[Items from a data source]
____________

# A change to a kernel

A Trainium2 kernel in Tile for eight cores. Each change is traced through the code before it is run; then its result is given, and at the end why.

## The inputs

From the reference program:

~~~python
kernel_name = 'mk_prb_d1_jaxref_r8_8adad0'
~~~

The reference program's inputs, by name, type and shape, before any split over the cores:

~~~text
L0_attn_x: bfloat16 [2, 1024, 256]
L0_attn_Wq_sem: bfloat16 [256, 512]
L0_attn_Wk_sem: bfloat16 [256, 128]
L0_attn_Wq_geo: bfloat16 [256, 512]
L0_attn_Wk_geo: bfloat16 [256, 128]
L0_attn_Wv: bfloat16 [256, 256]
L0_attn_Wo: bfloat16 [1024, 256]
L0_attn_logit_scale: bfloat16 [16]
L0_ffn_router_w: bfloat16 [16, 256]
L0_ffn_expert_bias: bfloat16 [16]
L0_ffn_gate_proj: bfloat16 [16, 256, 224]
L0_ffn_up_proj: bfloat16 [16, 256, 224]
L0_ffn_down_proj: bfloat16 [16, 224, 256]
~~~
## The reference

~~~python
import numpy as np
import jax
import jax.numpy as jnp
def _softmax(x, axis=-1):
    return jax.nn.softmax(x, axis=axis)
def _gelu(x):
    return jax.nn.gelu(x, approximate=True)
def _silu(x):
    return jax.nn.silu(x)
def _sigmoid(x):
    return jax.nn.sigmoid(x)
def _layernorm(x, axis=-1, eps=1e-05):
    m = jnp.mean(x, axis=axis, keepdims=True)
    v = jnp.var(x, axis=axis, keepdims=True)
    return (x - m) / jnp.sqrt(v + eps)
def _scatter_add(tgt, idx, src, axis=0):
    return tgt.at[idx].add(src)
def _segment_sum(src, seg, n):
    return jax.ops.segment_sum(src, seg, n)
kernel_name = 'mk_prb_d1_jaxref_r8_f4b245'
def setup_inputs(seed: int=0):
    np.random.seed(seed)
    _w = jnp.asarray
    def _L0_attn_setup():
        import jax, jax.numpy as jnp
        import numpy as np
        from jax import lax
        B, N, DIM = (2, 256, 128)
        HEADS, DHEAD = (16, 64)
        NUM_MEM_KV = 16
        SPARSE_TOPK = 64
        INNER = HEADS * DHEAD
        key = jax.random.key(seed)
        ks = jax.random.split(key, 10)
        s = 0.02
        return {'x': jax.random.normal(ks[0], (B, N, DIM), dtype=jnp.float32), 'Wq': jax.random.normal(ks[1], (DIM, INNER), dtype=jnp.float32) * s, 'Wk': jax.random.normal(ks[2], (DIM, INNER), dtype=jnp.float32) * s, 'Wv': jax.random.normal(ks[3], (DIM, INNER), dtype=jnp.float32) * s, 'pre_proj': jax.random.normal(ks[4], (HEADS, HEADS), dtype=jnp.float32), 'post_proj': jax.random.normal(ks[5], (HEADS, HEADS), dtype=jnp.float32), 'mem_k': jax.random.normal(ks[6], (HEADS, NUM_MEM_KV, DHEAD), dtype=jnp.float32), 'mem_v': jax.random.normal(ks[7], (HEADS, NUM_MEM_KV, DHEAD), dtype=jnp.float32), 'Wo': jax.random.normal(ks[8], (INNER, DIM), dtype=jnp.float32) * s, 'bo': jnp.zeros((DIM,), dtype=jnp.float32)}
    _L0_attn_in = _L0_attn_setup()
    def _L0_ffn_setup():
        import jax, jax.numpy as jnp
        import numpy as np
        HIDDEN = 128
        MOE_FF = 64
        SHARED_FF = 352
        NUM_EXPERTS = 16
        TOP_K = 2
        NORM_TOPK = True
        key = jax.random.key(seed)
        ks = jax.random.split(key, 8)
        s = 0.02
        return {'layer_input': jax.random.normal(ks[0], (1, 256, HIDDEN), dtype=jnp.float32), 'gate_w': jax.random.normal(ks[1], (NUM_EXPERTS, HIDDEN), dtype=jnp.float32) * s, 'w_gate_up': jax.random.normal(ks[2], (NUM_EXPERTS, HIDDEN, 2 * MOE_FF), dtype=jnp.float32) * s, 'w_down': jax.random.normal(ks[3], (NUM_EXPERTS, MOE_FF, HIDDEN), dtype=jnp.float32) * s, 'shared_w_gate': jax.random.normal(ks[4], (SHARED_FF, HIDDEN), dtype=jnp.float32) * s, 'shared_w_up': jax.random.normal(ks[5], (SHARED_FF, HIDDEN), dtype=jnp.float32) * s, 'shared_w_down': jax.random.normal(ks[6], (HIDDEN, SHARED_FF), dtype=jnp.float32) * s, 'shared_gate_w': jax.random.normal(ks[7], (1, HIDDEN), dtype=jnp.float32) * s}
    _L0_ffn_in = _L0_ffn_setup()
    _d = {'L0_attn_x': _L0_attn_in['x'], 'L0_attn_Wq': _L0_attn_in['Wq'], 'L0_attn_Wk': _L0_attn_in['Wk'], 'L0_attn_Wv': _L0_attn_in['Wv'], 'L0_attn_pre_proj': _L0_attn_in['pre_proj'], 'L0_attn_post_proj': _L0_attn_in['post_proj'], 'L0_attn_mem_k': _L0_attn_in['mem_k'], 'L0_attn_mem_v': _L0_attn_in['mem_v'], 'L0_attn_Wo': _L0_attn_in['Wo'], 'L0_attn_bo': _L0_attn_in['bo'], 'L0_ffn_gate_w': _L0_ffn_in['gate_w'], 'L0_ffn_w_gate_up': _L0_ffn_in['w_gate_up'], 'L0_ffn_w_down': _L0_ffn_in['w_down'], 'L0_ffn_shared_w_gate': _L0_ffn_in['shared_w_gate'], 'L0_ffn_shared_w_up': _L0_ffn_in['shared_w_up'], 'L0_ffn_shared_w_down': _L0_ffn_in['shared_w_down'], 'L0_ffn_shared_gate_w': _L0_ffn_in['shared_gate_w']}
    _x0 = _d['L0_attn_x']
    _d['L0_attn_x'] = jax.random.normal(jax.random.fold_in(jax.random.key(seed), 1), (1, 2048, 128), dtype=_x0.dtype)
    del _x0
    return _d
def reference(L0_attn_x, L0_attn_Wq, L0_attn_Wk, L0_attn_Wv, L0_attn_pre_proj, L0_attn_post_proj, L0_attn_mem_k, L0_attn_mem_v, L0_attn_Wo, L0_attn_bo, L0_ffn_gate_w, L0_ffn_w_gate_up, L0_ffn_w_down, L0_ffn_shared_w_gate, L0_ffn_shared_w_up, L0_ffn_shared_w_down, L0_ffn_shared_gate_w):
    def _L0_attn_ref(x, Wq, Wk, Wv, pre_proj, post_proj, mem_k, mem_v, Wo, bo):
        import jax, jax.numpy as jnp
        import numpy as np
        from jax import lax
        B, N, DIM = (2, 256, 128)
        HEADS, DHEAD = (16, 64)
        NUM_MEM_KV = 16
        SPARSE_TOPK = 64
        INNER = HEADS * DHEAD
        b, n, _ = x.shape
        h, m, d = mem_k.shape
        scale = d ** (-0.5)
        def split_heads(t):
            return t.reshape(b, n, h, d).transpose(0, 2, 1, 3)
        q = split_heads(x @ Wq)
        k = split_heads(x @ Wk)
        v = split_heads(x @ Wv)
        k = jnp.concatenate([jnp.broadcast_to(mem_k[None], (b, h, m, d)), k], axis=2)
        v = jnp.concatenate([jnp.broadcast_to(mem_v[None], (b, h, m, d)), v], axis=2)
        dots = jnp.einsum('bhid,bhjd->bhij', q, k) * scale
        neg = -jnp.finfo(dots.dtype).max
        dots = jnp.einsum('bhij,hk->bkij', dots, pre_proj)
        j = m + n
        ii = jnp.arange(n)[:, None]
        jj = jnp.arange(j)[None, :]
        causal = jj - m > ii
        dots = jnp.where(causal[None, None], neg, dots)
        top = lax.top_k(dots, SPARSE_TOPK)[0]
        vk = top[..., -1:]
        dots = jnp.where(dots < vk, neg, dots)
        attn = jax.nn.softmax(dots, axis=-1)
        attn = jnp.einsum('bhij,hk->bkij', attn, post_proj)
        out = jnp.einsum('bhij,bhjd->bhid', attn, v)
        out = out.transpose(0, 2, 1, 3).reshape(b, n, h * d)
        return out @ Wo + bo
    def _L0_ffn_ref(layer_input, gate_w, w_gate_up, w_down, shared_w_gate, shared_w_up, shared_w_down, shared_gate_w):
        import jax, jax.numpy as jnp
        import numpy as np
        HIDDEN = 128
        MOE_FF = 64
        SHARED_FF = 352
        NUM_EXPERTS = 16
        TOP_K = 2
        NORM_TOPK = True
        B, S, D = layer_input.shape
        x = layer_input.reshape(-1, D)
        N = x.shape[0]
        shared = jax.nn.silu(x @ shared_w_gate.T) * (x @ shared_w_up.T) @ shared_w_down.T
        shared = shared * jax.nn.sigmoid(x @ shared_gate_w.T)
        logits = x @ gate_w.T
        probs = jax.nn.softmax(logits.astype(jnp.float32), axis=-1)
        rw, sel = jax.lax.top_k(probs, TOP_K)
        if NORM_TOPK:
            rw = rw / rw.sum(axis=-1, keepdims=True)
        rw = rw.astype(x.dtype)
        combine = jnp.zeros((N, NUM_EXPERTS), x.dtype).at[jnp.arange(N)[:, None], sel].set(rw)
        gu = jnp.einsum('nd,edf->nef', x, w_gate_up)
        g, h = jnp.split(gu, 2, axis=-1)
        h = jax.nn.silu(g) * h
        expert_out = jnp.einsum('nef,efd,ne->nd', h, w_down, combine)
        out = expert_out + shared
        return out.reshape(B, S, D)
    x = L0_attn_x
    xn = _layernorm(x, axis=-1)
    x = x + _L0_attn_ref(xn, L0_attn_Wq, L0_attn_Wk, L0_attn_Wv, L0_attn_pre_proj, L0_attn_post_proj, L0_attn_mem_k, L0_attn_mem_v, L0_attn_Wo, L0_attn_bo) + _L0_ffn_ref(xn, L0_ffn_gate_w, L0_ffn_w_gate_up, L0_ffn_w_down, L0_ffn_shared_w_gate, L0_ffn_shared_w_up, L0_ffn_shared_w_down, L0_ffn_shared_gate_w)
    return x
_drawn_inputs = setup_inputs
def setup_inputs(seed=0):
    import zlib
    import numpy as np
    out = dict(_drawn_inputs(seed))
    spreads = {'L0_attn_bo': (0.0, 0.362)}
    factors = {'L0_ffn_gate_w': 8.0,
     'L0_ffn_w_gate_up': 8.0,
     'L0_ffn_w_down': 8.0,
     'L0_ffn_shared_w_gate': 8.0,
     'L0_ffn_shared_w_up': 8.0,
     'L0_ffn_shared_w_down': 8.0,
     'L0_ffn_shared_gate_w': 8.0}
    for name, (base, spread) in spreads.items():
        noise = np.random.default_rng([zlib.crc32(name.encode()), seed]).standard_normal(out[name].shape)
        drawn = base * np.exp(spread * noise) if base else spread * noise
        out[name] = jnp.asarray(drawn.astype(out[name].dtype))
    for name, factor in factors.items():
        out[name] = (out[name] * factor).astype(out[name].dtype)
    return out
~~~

____________

■ Task requirements ■
Beginning at the line above that contains "return out @ Wo + bo", return each line exactly through the line that contains "rw = rw.astype(x.dtype)", and no others.

■ Result of this exercise ■
        return out @ Wo + bo
    def _L0_ffn_ref(layer_input, gate_w, w_gate_up, w_down, shared_w_gate, shared_w_up, shared_w_down, shared_gate_w):
        import jax, jax.numpy as jnp
        import numpy as np
        HIDDEN = 128
        MOE_FF = 64
        SHARED_FF = 352
        NUM_EXPERTS = 16
        TOP_K = 2
        NORM_TOPK = True
        B, S, D = layer_input.shape
        x = layer_input.reshape(-1, D)
        N = x.shape[0]
        shared = jax.nn.silu(x @ shared_w_gate.T) * (x @ shared_w_up.T) @ shared_w_down.T
        shared = shared * jax.nn.sigmoid(x @ shared_gate_w.T)
        logits = x @ gate_w.T
        probs = jax.nn.softmax(logits.astype(jnp.float32), axis=-1)
        rw, sel = jax.lax.top_k(probs, TOP_K)
        if NORM_TOPK:
            rw = rw / rw.sum(axis=-1, keepdims=True)
        rw = rw.astype(x.dtype)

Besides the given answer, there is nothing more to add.